[Dataset records]:
┄┄┄┄┄┄

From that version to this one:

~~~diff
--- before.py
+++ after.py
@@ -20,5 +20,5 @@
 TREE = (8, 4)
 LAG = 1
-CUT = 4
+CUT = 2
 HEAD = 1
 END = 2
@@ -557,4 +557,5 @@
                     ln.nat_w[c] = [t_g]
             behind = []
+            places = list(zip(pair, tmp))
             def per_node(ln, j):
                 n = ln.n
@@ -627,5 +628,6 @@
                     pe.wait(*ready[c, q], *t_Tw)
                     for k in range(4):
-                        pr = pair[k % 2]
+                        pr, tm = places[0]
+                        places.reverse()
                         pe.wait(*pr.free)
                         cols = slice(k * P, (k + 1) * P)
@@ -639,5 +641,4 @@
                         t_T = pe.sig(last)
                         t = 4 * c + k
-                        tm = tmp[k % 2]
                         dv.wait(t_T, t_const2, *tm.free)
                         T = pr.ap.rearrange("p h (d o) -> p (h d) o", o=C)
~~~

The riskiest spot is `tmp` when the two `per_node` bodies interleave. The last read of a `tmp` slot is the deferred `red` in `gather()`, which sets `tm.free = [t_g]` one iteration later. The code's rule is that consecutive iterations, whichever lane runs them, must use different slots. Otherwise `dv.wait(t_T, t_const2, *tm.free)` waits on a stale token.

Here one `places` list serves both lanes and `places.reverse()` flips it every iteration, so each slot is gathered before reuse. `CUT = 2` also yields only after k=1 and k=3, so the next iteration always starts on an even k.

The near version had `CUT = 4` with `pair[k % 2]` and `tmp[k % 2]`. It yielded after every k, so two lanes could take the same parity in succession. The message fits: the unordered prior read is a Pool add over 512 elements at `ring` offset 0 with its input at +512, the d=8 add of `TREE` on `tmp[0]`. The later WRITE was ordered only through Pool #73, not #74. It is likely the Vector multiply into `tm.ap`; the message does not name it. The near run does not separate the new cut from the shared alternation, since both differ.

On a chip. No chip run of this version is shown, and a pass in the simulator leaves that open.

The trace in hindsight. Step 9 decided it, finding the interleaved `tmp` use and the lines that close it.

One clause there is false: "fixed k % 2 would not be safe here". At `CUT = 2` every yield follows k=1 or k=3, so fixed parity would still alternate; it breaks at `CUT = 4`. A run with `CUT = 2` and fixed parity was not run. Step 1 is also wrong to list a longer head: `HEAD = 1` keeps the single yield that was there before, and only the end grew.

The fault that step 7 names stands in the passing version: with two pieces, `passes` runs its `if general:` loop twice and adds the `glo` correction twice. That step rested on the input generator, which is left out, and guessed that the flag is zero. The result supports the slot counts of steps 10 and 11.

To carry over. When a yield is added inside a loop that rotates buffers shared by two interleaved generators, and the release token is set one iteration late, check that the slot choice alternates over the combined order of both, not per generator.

┄┄┄┄┄┄

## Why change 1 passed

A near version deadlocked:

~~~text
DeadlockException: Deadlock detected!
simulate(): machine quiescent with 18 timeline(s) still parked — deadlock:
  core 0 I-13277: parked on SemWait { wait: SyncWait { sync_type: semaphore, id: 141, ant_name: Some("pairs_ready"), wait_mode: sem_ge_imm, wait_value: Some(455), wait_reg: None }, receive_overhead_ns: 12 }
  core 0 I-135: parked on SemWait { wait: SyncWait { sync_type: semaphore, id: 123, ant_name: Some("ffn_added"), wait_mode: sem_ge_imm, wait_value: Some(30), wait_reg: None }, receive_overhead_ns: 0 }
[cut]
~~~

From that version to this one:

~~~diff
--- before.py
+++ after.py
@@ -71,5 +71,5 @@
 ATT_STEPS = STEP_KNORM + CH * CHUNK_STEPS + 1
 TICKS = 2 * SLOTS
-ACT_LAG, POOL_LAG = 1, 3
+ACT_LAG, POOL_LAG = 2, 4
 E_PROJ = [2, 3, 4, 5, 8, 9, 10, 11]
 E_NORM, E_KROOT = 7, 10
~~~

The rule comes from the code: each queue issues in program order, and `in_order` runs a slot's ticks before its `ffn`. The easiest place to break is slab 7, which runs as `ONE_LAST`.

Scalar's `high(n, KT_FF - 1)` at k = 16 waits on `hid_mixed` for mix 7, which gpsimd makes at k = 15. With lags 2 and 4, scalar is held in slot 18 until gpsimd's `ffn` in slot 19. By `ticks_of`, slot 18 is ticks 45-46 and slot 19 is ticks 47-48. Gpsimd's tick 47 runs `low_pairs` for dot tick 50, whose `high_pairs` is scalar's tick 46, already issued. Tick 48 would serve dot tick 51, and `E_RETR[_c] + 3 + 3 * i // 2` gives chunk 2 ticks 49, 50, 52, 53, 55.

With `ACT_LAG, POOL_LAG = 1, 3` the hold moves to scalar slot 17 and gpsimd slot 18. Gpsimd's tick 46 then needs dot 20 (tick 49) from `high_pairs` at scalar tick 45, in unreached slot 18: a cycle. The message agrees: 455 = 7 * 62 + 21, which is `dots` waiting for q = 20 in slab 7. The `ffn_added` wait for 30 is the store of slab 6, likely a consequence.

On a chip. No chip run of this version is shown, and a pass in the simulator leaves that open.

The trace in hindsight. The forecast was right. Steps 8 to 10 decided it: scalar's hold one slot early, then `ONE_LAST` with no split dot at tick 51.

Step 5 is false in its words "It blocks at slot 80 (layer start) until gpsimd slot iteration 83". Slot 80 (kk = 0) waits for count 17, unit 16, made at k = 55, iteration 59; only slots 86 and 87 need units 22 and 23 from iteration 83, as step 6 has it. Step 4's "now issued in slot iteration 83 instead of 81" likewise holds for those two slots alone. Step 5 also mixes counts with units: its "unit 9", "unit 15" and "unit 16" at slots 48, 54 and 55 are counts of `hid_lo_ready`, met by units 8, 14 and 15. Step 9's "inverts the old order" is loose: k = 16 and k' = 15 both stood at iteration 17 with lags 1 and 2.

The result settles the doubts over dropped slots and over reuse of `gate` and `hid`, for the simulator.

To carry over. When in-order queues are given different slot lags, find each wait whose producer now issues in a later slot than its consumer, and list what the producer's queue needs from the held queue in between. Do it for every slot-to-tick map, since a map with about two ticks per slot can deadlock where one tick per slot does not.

┄┄┄┄┄┄

[Work item]:
Scan the material above for the string "hindsight". Copy each line that holds it.

[Answer space]:
The trace in hindsight. Step 9 decided it, finding the interleaved `tmp` use and the lines that close it.
The trace in hindsight. The forecast was right. Steps 8 to 10 decided it: scalar's hold one slot early, then `ONE_LAST` with no split dot at tick 51.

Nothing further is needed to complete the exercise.